Jacobus Theodorus Kok, geboren te Noorden gemeente Nieuwkoop, weduwnaar van Maria Elisabeth Hartog, overleed op 11 november 1911, op 79-jarige leeftijd, wonende in de Minrebroederstraat (BS Utrecht 1911 O, aktenr. 1662).
Firma H.H. Kolthof
Vanaf 1914 was op Minrebroederstraat 26 Utrecht een filiaal van de Almelose firma H.H. Kolthof, “Fabriek van Witte goederen”, gevestigd (Het nieuws van den dag : kleine courant, 13-01-1914, Delpher). De hoofdvestiging van de Firma H.H. Kolthof – het manufacturenmagazijn, de confectiefabriek en het kantoor – zat op Bakenstraat 32 in Almelo.

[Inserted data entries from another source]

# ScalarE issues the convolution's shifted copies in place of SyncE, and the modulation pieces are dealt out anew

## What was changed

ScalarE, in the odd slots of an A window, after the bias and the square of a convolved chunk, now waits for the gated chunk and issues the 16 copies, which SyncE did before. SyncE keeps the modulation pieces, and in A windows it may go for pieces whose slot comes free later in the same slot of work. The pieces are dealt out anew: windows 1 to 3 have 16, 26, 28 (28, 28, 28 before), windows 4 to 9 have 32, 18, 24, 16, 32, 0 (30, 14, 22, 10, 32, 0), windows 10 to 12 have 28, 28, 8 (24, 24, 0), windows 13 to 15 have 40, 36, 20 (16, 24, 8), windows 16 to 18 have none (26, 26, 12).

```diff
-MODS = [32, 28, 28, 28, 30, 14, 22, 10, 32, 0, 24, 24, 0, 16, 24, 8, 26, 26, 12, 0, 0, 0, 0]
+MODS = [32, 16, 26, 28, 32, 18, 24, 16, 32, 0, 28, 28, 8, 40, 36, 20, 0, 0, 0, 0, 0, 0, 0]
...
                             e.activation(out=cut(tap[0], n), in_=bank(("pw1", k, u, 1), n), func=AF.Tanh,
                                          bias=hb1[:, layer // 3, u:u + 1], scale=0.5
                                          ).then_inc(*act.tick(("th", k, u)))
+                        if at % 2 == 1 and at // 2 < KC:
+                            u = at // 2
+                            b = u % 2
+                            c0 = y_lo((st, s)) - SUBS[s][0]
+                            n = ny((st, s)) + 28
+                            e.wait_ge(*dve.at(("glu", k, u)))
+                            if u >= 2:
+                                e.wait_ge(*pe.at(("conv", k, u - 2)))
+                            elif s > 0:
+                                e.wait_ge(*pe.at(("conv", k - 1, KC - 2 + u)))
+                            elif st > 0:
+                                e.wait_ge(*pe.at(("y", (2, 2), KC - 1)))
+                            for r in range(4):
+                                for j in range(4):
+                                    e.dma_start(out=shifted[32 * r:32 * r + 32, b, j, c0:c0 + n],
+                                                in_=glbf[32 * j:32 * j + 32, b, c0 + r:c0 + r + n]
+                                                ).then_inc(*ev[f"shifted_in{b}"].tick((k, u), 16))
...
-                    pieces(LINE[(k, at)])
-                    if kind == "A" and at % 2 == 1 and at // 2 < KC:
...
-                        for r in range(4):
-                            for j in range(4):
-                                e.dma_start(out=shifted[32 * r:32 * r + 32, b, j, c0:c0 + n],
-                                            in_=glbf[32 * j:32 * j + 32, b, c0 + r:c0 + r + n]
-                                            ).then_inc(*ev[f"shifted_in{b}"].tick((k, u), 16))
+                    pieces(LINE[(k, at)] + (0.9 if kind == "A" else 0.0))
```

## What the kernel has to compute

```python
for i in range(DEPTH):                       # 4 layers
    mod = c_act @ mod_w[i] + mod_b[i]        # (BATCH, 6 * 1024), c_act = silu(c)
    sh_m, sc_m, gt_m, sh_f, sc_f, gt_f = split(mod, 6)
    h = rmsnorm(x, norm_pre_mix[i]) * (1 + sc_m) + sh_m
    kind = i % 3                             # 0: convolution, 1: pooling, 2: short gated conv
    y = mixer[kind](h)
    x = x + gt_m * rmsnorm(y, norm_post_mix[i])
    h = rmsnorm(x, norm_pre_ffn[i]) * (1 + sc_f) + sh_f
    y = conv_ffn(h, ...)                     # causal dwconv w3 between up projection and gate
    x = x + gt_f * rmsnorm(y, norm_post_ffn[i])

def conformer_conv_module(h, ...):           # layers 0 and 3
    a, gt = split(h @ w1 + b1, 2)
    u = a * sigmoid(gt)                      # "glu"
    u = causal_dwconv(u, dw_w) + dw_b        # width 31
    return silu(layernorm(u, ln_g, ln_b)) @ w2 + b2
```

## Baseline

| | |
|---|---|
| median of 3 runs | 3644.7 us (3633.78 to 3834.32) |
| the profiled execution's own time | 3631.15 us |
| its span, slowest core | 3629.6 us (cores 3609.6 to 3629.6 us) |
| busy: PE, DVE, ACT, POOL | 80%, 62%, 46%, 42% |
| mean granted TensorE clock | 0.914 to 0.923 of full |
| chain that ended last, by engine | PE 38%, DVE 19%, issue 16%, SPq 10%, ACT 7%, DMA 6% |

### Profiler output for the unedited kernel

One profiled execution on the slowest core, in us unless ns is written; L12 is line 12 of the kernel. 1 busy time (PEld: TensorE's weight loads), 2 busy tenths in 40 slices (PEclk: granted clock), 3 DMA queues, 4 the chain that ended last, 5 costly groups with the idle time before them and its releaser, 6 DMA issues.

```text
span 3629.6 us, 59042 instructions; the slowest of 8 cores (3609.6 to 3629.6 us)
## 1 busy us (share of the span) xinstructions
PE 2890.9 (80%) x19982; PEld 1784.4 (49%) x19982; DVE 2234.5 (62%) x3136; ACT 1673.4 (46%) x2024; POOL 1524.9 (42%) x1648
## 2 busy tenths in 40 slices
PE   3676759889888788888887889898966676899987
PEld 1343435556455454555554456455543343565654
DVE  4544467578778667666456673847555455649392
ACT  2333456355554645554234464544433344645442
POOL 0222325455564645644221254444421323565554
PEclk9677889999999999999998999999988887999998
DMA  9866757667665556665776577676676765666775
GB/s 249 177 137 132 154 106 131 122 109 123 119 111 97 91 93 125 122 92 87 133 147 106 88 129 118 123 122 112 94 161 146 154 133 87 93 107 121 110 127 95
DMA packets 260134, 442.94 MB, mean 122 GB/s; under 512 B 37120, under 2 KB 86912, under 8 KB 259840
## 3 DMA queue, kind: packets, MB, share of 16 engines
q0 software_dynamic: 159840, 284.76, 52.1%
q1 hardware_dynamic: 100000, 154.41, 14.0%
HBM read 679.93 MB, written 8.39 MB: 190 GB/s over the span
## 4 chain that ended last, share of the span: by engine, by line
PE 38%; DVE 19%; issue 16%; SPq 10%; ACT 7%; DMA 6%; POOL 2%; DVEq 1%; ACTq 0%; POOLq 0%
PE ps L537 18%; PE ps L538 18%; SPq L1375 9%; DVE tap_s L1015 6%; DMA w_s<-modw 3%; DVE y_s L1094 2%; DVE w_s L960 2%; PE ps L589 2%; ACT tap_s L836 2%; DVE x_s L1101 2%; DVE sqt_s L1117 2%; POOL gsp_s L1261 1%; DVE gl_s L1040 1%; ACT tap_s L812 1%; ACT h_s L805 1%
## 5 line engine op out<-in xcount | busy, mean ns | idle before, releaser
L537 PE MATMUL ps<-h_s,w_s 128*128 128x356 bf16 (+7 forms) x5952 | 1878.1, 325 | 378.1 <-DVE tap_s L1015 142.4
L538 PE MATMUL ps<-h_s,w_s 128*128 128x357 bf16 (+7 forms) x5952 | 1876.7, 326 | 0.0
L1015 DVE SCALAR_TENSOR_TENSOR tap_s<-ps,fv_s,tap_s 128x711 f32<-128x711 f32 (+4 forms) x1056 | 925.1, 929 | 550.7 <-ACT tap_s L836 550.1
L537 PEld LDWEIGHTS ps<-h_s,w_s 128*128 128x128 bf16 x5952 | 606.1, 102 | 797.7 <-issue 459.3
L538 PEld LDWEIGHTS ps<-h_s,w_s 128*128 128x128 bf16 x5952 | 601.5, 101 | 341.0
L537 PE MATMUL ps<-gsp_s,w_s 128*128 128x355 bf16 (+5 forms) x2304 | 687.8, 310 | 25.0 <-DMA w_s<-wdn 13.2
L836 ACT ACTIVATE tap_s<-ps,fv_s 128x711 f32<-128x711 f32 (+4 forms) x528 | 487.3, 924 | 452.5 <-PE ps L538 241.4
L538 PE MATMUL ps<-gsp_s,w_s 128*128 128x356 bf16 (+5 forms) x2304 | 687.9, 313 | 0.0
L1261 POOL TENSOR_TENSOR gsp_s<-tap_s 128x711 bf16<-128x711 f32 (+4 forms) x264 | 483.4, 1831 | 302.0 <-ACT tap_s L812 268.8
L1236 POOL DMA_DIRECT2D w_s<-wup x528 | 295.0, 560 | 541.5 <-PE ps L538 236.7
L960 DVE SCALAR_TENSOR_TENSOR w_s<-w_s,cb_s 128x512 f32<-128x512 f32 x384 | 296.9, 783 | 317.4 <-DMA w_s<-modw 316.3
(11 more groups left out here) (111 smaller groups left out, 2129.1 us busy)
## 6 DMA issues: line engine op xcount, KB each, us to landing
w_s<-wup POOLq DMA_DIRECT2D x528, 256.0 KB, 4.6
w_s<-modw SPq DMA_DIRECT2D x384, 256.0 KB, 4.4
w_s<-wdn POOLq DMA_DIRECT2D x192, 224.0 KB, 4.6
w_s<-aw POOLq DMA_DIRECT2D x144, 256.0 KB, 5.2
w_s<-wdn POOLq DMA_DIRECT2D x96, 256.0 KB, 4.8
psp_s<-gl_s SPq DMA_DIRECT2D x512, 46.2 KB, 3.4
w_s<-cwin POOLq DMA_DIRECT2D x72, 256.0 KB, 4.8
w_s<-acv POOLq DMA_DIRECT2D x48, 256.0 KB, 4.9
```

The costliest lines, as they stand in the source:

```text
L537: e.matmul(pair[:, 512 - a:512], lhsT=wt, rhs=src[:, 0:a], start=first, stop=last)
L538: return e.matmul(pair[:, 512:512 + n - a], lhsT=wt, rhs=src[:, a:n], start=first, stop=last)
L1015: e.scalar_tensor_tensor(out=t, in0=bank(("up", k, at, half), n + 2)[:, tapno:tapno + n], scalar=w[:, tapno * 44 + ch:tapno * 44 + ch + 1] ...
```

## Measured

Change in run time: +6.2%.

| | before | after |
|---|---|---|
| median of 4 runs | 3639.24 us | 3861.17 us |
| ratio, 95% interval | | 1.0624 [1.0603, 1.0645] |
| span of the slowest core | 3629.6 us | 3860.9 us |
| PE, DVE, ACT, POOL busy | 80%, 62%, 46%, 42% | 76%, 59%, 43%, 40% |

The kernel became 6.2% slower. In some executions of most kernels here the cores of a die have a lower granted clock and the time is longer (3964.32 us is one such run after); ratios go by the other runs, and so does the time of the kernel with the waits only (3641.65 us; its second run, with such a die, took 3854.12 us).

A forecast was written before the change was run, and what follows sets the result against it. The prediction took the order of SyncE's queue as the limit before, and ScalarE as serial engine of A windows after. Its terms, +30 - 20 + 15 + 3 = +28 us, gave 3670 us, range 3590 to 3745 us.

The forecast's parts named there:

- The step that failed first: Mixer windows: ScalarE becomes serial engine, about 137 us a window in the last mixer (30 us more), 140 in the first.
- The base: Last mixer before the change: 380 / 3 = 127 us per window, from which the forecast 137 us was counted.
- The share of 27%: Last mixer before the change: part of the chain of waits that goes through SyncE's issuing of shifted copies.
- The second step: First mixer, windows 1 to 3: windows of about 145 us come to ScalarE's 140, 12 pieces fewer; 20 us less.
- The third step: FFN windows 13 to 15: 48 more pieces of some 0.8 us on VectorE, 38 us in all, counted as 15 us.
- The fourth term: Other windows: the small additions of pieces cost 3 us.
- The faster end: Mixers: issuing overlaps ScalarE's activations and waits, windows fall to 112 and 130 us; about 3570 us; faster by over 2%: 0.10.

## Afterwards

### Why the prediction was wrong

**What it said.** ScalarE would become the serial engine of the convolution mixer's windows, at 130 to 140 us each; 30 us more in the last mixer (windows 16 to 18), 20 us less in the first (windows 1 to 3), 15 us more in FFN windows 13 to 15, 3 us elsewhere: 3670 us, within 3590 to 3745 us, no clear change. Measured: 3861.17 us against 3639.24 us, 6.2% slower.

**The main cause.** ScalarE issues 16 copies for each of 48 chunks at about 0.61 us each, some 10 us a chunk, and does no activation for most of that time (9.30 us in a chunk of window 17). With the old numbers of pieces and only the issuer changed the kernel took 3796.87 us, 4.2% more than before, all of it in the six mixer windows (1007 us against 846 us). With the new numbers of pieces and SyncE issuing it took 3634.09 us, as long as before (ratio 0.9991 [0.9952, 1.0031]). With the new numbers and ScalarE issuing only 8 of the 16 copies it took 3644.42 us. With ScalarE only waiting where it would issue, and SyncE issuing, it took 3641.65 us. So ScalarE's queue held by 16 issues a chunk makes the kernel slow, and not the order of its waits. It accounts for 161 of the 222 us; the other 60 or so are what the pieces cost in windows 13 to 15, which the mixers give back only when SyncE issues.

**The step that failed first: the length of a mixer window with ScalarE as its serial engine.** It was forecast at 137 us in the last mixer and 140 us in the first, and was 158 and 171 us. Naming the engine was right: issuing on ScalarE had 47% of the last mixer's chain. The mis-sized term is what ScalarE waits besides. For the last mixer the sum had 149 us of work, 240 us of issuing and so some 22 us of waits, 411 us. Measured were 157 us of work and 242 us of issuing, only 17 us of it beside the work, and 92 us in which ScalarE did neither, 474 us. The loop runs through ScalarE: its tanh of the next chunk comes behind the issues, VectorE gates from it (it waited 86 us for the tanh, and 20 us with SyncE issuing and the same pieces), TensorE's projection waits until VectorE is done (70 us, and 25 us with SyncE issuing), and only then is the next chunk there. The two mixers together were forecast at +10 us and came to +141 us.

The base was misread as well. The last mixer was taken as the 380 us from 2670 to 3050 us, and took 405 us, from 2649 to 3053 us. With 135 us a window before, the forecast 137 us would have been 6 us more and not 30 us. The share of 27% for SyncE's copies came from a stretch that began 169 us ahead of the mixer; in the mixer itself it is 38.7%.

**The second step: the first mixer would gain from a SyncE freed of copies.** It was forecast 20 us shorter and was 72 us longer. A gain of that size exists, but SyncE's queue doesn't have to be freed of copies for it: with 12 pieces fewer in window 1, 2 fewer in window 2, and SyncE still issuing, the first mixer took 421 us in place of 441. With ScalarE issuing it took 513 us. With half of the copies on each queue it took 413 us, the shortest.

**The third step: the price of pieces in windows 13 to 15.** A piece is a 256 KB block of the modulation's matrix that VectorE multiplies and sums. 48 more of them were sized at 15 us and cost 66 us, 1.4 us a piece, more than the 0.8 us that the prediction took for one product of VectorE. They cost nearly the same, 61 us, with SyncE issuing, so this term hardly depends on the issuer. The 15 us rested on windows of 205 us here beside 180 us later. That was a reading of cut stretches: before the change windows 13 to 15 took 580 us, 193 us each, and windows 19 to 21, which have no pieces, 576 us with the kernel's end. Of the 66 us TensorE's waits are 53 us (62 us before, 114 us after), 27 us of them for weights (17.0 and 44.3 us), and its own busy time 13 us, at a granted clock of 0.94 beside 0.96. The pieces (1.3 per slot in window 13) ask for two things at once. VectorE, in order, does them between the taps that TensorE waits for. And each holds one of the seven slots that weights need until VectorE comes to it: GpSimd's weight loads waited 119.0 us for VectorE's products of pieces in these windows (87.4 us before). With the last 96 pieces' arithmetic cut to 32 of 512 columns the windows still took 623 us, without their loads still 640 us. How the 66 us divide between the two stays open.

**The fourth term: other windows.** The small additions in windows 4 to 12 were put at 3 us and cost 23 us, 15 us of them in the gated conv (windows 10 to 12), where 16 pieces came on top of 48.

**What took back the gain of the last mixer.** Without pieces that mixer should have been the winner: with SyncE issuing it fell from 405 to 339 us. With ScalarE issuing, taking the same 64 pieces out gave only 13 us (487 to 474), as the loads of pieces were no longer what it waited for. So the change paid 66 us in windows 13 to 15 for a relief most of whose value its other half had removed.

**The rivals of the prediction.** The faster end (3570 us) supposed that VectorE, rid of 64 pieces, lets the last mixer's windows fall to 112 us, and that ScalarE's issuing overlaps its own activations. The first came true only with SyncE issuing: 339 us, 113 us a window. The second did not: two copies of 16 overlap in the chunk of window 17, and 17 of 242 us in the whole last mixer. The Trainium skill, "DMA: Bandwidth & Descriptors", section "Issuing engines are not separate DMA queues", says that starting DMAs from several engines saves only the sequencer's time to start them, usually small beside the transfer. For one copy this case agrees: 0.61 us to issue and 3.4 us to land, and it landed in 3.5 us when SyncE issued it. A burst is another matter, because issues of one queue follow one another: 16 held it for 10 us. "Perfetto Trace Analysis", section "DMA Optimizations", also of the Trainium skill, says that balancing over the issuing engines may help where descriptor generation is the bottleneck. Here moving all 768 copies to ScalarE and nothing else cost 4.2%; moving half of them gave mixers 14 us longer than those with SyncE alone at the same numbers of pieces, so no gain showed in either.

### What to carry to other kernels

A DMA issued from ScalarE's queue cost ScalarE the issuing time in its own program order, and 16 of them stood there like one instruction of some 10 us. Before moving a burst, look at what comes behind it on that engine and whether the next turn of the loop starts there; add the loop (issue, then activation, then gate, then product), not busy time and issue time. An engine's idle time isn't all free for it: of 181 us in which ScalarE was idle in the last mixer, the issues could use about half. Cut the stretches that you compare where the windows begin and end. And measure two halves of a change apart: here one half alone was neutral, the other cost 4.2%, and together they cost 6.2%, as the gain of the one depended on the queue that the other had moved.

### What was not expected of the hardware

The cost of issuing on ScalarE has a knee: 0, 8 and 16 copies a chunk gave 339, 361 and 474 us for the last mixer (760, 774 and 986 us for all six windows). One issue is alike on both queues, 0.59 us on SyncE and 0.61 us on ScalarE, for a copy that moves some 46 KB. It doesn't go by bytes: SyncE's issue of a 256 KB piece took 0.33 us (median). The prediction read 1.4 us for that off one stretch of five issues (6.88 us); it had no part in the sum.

In het voorjaar en de zomer van 1958 hield H.H. Kolthof uitverkoop op Minrebroederstraat 26 (Utrechts Nieuwsblad, 05-05-1958, p. 12; Utrechts Nieuwsblad, 24-07-1958, p. 10).
Kuijper’s Hobbyhuis
In 1959 vestigde Kuijper’s Hobbyhuis zich op Minrebroederstraat 26 Utrecht (Utrechts Nieuwsblad, 26-06-1959, p. 2).

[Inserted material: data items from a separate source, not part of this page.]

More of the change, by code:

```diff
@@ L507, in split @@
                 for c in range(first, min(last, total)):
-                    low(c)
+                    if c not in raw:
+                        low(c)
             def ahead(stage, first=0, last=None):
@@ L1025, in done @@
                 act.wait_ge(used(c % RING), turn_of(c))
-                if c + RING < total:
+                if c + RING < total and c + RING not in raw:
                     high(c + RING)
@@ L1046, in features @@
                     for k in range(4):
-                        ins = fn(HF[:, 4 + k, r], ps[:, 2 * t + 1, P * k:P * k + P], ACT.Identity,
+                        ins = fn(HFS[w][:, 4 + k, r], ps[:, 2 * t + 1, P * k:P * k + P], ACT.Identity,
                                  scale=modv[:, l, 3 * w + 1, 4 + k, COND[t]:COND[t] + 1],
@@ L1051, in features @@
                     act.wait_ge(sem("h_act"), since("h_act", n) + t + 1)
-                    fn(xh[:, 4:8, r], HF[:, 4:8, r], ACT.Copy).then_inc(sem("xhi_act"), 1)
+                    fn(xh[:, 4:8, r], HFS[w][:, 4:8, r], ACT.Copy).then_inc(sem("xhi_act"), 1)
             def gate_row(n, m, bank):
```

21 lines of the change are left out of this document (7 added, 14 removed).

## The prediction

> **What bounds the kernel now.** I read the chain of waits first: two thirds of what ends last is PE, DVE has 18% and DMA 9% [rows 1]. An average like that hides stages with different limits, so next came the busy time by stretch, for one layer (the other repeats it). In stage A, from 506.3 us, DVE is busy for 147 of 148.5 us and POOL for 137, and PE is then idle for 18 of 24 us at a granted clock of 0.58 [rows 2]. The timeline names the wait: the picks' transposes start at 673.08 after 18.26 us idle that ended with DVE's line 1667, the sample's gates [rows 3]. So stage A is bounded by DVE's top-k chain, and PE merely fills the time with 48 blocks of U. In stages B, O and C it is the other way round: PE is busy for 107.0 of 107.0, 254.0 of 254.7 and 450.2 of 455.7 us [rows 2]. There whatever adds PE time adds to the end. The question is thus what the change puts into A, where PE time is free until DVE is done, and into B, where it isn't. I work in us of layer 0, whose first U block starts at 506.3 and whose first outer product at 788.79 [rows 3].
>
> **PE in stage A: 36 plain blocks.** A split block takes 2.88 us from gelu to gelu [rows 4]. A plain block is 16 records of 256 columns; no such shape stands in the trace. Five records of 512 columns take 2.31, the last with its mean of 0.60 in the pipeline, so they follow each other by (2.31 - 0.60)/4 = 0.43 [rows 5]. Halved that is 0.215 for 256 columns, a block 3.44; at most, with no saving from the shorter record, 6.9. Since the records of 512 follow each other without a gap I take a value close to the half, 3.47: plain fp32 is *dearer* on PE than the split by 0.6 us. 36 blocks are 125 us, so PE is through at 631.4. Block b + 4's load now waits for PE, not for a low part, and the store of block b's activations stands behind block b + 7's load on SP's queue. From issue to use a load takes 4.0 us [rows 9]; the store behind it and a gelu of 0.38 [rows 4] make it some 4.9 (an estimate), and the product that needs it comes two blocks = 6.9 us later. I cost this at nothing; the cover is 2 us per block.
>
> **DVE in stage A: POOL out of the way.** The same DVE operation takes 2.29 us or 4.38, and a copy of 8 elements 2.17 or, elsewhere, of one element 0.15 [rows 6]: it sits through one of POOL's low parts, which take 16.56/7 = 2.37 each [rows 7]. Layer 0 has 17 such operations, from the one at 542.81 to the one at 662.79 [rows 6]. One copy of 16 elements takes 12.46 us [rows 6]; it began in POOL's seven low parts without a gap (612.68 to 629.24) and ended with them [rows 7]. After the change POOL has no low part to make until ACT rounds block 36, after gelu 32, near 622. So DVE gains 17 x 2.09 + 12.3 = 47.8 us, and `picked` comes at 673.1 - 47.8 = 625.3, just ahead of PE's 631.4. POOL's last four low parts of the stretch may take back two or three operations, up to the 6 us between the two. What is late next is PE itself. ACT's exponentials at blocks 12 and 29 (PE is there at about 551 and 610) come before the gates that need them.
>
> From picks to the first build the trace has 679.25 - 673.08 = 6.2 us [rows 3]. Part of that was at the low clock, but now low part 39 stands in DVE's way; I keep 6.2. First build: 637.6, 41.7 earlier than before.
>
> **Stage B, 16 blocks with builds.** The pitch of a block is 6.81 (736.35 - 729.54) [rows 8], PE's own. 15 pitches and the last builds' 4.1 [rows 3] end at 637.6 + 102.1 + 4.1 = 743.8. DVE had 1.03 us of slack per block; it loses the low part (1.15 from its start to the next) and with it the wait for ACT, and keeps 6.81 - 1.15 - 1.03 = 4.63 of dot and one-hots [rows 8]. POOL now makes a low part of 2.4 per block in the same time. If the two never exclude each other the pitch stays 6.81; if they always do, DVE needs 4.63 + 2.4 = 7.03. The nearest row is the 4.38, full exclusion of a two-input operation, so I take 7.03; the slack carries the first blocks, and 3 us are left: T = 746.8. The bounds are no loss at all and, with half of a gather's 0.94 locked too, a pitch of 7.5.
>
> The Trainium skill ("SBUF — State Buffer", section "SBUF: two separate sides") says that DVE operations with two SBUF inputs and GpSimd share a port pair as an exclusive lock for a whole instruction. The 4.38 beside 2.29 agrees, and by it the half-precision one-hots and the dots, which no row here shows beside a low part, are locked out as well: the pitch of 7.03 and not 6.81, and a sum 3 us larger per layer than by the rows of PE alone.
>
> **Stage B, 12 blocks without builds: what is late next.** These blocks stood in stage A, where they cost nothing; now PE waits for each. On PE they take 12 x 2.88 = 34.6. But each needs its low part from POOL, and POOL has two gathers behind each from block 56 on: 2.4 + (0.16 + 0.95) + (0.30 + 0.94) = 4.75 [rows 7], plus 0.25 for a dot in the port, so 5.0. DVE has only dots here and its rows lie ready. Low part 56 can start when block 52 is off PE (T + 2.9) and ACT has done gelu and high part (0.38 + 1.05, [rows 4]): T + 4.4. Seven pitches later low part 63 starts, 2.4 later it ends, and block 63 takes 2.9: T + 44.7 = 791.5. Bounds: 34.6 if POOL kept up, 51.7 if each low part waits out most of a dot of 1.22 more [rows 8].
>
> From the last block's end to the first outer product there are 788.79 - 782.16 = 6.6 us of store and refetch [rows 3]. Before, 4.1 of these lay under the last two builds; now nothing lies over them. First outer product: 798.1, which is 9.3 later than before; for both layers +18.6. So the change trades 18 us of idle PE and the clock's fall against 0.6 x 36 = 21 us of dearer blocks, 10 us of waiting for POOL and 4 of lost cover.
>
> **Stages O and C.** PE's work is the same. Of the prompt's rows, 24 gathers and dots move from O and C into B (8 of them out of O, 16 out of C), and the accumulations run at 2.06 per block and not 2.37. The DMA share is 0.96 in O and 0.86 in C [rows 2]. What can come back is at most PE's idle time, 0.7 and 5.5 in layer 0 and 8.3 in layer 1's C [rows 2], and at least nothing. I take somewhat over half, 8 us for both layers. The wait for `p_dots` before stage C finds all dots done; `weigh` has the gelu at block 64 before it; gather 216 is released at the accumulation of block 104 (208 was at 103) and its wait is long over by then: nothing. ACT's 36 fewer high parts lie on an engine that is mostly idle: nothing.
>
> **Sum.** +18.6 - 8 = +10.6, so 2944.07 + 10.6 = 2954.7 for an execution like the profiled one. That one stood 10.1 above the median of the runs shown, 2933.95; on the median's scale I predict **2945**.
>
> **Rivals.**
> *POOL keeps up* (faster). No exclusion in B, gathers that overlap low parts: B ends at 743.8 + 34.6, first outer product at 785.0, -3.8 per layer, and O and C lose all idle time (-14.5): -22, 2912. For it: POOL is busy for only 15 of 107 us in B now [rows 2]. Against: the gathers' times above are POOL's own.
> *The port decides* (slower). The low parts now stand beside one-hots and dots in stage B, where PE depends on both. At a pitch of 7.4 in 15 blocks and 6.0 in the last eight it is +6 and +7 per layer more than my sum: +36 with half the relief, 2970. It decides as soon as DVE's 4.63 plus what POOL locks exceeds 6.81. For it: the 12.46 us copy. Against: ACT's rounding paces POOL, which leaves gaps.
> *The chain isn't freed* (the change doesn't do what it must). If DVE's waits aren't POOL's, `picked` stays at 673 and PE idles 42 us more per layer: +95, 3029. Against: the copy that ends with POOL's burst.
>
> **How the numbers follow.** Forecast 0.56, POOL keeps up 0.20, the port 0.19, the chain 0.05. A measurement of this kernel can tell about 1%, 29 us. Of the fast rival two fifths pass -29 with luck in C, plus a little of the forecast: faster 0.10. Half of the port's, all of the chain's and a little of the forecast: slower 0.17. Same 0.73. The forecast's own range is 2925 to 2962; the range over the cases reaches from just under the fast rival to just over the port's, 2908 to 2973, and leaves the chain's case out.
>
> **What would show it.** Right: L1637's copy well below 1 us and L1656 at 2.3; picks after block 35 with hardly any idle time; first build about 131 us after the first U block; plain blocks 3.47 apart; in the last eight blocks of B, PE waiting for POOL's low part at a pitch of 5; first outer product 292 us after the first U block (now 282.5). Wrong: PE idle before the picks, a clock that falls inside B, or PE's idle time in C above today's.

In 1992 werd de bovenwoning van Minrebroederstraat 26 Utrecht verbouwd.
Huidige bestemming Minrebroederstraat 26 Utrecht: detailhandel
Op Minrebroederstraat 26 Utrecht is de modeltreinwinkel Kuijper’s Hobbyhuis gevestigd.
Gepubliceerd: 16-04-2016 door Caroline Pelser. Laatst geactualiseerd op 05-02-2022.